Trust is based on assumption. It can be bolstered with evidence but, just as science can never prove something is true, we can never trust something with absolute certainty. We only know when trust is broken. This is the real insight of security – not the technologies that help us to build trust.
Example 15. One of the big problems with security mechanisms is that they hinder people sometimes from taking part in legitimate activities. They are then frequently turned off out of misunderstanding or annoyance, leaving a system unprotected. It is therefore important to educate the managers of security systems about procedures and practices surrounding a secured system. If there is a way to proceed, it should be by an approved channel; if a pathway is blocked, then it should be for a good reason that is understood by all parties.
11.2 Physical security
For a computer to be secure it must be physically secure. If we can get our hands on a host then we are never more than a screwdriver away from all of its assets. Disks can be removed. Sophisticated users can tap network lines and listen to traffic. The radiation from monitor screens can be captured and recorded, showing an exact image of what a user is looking at on his/her screen. Or one can simply look over the shoulder of a colleague while he or she types a password. The level of physical security one requires depends on the sophistication of the potential intruder, and therefore in the value of the assets which one is protecting.
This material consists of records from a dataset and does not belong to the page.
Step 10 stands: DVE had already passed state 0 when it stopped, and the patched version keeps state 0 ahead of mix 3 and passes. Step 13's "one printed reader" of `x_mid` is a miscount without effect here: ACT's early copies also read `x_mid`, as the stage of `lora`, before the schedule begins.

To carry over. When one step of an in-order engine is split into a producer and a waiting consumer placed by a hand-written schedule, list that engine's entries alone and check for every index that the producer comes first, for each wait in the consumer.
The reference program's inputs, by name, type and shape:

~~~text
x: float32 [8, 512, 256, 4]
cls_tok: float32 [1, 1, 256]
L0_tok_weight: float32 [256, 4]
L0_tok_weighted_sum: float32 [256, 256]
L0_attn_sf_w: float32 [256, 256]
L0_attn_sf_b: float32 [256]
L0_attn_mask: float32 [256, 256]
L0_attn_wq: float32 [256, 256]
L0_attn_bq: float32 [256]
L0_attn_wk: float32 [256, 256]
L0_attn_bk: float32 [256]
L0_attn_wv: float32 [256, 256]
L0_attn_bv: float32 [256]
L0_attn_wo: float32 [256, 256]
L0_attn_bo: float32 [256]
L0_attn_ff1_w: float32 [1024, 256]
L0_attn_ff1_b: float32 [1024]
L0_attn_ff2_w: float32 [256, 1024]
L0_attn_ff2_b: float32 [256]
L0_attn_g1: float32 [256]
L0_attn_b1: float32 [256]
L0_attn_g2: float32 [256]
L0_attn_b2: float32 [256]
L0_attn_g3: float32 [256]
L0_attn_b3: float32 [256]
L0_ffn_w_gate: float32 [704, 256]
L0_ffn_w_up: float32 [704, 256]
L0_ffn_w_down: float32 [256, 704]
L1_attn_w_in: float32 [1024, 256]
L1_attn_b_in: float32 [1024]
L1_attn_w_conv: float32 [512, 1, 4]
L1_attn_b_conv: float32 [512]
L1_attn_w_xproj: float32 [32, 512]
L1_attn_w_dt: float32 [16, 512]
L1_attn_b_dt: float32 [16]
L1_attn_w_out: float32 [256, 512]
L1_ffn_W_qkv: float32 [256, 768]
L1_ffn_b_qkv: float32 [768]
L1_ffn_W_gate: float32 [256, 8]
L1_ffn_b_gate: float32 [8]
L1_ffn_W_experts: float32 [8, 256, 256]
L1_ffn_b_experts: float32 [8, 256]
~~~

Cleaning staff frequently dust monitors and keyboards, switch off monitors and computers by accident and even pull plugs on computers to plug in their machinery. If a computer serves a valuable purpose, or is vulnerable to accidental input, it is not only attackers we have to protect against. Cleaning staff have keys to the building, so locking an office door will not help here.
Assuming that hosts are physically secure, we still have to deal with the issues of software security which is a much more difficult topic. Software security is about access control and software reliability. No single tool can make computer systems secure. Major blunders have been made out of the belief that a single product (e.g. a ‘firewall’) would solve the security problem. The bottom line is that there is no such thing as a secure operating system. What is required is a persistent mixture of vigilance and adaptability.